There are still many good reasons to use certain prefix's on your variable ('m' for member being the most widely used) but things like CFoo or pszName are largely antiquated relics of a past time.

It just gave me a little chuckle when I saw it :)


It depends on language.

In Delphi/Object Pascal the convention is/was to prefix classes with T or TProjectName. Because Pascal is case-insensitive language, classes are prefixed to avoid mixing them with variables (Cat = TCat.Create).

In Objective C classes are usually prefixed with two capital letters (unique for company or project), like NSString. Because ObjC/C doesn't have namespaces, this serves the purpose of avoiding collisions with other classes that may have the same name. So yes, while it's a convention, it's here because there's no latest advances in technology to make it obsolete.

In Ruby you don't have to prefix classes because there's a convention, enforced by language, to write class names in title case.

In C#, the convention is not to prefix classes with letters, since it's case sensitive, has namespaces, and compiler takes care of type checking.


Hungarian notation was (if I recall correctly) invented for use in BCPL which was a language which had only one type, the 16 bit integer, which was used for both pointers and any other type of data. It is pretty important to avoid e.g. treating a boolean as a pointer, but since the language itself didn't offer any way to distinguish between these types, it was proposed to encode type info in the variable names. So pointer variables was prefixed with ptr, booleans with b and so on. That way the developers could perform manual type-safety checks when they read and wrote code.

Modern type systems have of course made that obsolete.


Ignore the Hungarian haters.

Joel's stance on Hungarian notation is laid out here: http://www.joelonsoftware.com/articles/Wrong.html


He assumes that you cannot create you own types, e.g just create a HtmlEncodedString class. This was relevant in C and VBScript, but certainly not in C# or any other modern language I know of. Hungarian notation is a manually checked safeguard against wrong conversions when the language is not powerful to check it automatically. It is just cargo cult programming to keep using it in modern languages.

Note that his examples are in VBScript (a language which is as obsolete as BCPL). This might also explain his aversion towards exceptions.

Joel is a great writer and have many great points (also in this article), but understand that his coding advice is from a different era.


Ignore the Hungarian haters.

Which would be basically everyone who didn't learn to write software on Windows.

If you have a reasonable type system and language, leverage it to enforce semantics that Spolsky suggests you use Hungarian notation to imply by convention.

You'll be much less likely to be castigated by the individual who has to maintain your code after you. Microsoft has put Hungarian notation to rest, nobody else o speak of uses it, and you shouldn't either.


The type of Hungarian notation Spolsky uses at Fog Creek is different than the Hungarian once pushed by Microsoft. He goes over that in the linked article. I'm not defending it - I've never tried it - but it obviously works for Joel.

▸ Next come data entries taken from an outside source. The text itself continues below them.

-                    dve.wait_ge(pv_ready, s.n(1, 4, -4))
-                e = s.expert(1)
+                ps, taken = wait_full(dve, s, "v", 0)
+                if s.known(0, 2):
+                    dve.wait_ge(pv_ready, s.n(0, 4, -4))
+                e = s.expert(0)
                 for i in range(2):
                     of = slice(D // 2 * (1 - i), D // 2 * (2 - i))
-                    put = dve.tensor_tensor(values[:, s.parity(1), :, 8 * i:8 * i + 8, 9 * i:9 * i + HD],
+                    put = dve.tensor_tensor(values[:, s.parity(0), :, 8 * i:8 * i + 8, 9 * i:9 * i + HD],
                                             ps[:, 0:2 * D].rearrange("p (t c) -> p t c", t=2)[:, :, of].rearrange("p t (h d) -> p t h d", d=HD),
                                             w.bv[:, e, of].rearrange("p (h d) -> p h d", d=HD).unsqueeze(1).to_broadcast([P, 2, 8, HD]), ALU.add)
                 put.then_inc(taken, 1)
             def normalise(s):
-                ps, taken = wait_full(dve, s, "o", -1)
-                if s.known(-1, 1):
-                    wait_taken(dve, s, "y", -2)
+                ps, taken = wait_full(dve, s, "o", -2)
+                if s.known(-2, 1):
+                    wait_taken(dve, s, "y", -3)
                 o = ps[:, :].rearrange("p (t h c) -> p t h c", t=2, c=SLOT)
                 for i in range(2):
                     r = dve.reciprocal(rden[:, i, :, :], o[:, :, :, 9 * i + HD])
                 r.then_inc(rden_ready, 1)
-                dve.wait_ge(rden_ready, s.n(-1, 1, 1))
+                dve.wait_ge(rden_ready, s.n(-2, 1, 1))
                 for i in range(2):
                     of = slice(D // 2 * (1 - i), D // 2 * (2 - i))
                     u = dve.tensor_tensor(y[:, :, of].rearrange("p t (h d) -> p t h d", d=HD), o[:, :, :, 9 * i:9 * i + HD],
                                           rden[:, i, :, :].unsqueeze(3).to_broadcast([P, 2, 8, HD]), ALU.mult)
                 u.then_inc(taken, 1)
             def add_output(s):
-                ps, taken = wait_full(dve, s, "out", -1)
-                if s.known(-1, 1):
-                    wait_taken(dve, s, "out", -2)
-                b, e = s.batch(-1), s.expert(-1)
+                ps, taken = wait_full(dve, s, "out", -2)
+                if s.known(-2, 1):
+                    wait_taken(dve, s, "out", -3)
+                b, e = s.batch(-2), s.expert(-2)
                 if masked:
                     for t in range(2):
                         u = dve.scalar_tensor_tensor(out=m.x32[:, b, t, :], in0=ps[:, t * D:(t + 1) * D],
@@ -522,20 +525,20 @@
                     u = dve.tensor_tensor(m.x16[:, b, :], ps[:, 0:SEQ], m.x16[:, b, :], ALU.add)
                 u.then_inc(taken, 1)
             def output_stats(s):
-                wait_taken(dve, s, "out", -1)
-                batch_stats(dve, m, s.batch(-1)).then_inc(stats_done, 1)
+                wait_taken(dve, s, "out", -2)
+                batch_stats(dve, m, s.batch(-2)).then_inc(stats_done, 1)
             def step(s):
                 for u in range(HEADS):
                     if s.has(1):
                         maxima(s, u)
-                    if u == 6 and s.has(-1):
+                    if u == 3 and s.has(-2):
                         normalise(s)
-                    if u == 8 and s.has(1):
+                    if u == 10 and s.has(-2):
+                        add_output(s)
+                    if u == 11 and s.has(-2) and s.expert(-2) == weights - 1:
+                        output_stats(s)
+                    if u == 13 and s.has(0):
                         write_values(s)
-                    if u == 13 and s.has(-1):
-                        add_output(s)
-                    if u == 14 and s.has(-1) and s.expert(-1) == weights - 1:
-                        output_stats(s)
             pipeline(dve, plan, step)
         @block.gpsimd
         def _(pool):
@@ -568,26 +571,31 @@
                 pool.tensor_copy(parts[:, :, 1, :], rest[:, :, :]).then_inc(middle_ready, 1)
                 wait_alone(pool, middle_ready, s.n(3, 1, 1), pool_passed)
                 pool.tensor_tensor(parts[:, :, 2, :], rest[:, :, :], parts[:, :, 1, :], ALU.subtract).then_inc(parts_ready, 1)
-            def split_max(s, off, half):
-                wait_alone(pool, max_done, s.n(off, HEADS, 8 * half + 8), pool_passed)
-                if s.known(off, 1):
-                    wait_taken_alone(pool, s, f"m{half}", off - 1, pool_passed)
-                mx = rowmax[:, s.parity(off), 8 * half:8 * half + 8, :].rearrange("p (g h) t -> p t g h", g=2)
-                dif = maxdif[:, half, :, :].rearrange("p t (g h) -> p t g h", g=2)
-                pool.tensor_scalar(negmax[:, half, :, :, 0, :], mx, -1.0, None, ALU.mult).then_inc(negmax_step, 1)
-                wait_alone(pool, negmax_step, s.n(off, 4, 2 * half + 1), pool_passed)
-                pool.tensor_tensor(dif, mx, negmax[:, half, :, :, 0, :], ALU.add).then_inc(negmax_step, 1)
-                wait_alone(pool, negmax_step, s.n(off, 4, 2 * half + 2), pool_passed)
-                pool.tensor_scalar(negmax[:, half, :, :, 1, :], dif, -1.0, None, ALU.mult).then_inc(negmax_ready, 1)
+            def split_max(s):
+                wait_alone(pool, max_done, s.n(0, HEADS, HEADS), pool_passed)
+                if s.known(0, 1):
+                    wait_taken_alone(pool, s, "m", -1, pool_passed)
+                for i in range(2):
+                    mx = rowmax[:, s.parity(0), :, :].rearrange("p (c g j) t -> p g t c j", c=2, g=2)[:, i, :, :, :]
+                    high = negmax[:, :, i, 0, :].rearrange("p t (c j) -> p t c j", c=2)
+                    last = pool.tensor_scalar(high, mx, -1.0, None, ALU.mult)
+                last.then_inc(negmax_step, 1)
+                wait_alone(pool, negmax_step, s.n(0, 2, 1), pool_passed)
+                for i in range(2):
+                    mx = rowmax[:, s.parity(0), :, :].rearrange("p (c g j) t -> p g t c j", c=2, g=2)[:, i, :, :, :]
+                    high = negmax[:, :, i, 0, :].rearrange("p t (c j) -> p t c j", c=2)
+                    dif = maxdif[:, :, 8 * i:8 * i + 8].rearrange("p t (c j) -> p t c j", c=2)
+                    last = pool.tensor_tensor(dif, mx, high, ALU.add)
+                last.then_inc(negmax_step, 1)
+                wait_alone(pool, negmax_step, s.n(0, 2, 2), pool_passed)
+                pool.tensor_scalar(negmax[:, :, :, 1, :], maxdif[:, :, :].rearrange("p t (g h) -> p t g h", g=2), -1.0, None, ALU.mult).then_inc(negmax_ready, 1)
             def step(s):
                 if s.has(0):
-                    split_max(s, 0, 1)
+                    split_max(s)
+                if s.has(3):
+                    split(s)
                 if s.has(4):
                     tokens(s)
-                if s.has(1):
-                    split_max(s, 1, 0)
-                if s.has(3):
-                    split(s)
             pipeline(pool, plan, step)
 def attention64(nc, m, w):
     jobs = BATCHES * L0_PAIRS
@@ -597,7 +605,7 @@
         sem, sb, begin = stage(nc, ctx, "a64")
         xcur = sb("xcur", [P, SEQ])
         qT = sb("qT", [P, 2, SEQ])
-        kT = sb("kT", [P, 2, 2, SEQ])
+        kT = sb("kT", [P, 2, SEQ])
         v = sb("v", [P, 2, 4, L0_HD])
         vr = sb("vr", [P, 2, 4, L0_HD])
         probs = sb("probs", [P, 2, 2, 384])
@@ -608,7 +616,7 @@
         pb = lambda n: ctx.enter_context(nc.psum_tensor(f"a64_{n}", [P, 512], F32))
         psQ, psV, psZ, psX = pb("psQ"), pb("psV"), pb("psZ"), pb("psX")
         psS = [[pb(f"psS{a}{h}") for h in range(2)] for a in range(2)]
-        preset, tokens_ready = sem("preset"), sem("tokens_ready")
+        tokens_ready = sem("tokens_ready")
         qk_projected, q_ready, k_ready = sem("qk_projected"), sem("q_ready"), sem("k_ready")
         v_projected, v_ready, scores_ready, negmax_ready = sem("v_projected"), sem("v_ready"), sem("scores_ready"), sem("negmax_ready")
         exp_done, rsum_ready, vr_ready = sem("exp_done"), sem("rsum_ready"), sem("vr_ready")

Also, if you're working at Fog Creek, the guy who has to maintain your code after you will also be using Hungarian.


The type of Hungarian notation Spolsky uses at Fog Creek is different than the Hungarian once pushed by Microsoft.

Hungarian notiation (of any variety) started (and ended) at Microsoft.

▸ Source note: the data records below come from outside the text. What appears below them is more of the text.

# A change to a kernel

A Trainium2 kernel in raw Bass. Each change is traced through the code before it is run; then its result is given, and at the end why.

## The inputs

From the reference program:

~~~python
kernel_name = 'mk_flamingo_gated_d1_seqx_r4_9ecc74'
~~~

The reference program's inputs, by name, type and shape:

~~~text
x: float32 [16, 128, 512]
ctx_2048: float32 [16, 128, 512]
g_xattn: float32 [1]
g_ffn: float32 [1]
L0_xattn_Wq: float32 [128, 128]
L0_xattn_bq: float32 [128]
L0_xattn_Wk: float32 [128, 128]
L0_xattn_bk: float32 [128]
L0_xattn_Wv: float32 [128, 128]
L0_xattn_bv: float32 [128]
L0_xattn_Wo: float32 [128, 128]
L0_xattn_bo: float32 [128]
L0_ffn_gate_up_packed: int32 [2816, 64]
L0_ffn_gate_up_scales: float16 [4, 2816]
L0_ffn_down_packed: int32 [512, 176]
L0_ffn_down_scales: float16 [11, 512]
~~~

Also, if you're working at Fog Creek, the guy who has to maintain your code after you will also be using Hungarian.

If you're working at Fog Creek you're writing code in a custom in-house programming language as well as using Hungarian notation. I don't think the example is generally useful or applicable to anyone else.


That's a terrible defense. Only a cat, and a fairly new one to coding at that, would find Hungarian notation to be useful as a debugging tool.


Reasonably strong typing + better IDEs have made type-naming redundant. If you don't have both those two available, go ahead and use it though.


I wonder if they will let people charge for their plugins and create a plugin store rather than a gallery..


It is planned, but not implemented yet. We're also still gauging interest.